The general collision-count source method for ray effects mitigation in S_N problems using Monte Carlo coupling

We introduce and demonstrate a method to mitigate ray effects in solutions of the discrete ordinates (S_N) approximation of the transport equation through coupling the S_N solver to the n-collided flux computed with a Monte Carlo simulation. This method is inspired by the classical approach of coupling the uncollided flux from a Monte Carlo simulator, or other semi-analytic estimator, that we extend in this work to compute an arbitrarily-high collision-count, n-collided flux that is free from ray effects by Monte Carlo. This flux is used to compute the (n+1)-collided source that drives the S_N solver to obtain the flux of particles that experience more than (n+1) collisions. The sum of these two fluxes is the full solution of the transport equation with ray effects that diminish with increasing n. For demonstration purposes we employ a simple model of an experimental setup designed to compute the recorded neutron count rate of the BeRP ball measured by the SNAP detector at a distance of 100 cm.
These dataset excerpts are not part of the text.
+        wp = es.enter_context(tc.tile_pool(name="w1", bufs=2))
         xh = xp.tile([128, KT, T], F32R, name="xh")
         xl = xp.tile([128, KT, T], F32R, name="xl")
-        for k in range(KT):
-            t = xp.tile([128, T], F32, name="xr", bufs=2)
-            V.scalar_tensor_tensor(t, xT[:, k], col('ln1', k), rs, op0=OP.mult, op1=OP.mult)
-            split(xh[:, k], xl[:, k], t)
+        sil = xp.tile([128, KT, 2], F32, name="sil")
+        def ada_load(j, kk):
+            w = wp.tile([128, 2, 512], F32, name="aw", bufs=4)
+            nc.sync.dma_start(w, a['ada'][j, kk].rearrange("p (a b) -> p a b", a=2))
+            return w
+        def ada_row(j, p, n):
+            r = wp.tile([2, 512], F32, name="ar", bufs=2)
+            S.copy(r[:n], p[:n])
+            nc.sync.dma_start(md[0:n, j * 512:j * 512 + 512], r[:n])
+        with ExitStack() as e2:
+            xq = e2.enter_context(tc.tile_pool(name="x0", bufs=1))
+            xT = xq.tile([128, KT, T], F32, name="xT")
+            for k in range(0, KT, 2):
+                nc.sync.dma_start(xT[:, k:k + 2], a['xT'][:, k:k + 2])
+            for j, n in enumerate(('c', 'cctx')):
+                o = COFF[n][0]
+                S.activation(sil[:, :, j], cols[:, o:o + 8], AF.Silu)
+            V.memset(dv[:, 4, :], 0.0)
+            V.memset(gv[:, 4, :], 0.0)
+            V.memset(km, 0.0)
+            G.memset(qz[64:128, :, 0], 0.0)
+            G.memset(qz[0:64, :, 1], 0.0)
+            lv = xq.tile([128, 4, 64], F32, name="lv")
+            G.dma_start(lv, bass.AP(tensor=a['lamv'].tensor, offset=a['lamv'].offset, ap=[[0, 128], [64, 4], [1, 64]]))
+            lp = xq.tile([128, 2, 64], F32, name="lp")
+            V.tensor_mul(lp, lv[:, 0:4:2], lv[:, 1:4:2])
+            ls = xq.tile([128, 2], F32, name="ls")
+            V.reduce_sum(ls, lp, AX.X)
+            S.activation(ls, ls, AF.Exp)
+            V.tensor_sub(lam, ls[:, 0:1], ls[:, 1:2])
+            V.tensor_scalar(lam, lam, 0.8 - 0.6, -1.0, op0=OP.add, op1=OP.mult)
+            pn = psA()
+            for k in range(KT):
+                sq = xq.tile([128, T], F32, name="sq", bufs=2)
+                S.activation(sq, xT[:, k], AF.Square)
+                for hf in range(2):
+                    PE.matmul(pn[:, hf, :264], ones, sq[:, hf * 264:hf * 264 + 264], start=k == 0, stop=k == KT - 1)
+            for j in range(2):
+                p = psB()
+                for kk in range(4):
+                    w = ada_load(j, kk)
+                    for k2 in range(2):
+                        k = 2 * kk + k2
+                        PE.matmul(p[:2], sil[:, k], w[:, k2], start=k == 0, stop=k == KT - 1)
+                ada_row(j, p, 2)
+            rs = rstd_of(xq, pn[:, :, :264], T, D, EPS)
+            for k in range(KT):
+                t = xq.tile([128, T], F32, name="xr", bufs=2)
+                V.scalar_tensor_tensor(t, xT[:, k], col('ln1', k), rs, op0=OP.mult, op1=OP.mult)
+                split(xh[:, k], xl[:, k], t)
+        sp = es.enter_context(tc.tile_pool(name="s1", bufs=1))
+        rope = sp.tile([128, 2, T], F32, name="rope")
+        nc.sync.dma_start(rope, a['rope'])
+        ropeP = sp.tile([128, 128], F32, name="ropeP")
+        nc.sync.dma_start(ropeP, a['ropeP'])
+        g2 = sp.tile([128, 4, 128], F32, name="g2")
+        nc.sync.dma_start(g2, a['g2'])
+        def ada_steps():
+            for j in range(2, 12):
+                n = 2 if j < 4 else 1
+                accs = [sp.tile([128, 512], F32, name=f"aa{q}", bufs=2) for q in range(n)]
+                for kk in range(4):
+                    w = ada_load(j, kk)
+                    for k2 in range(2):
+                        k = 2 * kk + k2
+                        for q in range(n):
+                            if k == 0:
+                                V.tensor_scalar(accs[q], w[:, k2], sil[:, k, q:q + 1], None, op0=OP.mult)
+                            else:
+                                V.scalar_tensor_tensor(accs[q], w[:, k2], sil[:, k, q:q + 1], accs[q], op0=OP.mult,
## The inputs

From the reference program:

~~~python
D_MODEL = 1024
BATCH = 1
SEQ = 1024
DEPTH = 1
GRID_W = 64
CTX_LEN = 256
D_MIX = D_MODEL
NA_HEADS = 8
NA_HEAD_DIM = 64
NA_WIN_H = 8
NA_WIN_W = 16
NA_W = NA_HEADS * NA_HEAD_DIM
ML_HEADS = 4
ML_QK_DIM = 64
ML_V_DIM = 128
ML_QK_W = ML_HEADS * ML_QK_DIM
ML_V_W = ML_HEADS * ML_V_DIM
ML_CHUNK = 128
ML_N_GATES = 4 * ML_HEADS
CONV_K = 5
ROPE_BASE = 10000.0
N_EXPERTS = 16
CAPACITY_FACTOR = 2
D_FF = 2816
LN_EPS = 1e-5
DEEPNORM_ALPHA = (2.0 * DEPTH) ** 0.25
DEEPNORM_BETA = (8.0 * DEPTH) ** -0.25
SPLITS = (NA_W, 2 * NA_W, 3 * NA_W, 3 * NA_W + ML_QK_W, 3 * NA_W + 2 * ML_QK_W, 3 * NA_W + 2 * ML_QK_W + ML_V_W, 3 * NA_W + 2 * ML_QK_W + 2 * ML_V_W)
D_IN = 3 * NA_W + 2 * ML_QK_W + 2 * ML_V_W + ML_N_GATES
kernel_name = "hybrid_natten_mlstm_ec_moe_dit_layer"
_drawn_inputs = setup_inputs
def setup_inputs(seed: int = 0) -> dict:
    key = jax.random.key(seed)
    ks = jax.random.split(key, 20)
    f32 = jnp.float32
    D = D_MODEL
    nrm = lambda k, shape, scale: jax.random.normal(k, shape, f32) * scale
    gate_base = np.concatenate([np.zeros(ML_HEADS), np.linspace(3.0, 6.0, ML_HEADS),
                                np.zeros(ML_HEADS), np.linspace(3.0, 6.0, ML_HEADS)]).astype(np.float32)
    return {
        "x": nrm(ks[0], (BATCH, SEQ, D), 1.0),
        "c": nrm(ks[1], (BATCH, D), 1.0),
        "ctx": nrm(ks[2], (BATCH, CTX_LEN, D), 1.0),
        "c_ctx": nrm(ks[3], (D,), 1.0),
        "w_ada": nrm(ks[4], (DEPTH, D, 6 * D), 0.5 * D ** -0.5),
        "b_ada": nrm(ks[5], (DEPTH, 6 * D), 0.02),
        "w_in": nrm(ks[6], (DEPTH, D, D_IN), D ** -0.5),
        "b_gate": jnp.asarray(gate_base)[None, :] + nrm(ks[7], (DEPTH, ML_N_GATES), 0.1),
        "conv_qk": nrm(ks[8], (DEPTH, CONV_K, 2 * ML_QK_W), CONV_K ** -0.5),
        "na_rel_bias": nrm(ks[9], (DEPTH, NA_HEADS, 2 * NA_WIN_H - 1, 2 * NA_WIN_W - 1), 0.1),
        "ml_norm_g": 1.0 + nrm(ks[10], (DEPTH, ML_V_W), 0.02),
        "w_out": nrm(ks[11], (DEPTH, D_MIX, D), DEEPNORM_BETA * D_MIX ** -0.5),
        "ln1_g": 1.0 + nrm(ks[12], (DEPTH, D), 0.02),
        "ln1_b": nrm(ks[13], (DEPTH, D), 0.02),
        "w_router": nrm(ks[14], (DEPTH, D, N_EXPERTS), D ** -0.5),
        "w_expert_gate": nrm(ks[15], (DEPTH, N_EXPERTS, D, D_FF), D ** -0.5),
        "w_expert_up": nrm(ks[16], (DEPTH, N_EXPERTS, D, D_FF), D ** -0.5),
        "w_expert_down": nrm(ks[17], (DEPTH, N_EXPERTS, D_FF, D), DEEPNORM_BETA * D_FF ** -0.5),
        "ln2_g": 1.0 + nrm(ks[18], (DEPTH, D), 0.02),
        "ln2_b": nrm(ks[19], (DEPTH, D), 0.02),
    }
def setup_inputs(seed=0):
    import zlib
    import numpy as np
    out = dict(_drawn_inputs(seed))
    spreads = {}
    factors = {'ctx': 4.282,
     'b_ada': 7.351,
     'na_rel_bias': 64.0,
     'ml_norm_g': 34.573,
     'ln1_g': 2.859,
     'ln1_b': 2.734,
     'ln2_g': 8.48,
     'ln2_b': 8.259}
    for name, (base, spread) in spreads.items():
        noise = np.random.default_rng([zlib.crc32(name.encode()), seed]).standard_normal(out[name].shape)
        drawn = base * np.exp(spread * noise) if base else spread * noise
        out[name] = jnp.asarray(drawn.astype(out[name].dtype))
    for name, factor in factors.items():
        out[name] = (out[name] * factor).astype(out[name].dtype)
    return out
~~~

Due to the long trajectory that the neutrons travel in air between the source and detector a straight solution with S_N methods exhibits severe ray effects that do not decrease sufficiently with increasing angular quadrature order N. This model has reference results that were generated with OpenMC using 32 group isotropic-scattering cross-sections. We test our new method on this model by using the steady-state, multigroup, S_N code THOR which uses the methods of short characteristics to discretize the spatial variable on tetrahedral cells, coupled to the special-purpose, multigroup Monte Carlo code Hammer. Hammer is designed to tally the neutron flux on THOR's tetrahedral cells by energy group for a user-selected collision-count n. Our results establish that for this model problem, ray effects in the coupled solution decrease with increasing n, and the neutron count rate approaches its asymptotic value faster. Specifically, the 6th or 7th collision source coupled with the S₂ discrete ordinates solver is sufficient to eliminate noticeable ray effects in this configuration. These results represent a verification of the method compared to reference multigroup Monte Carlo calculations.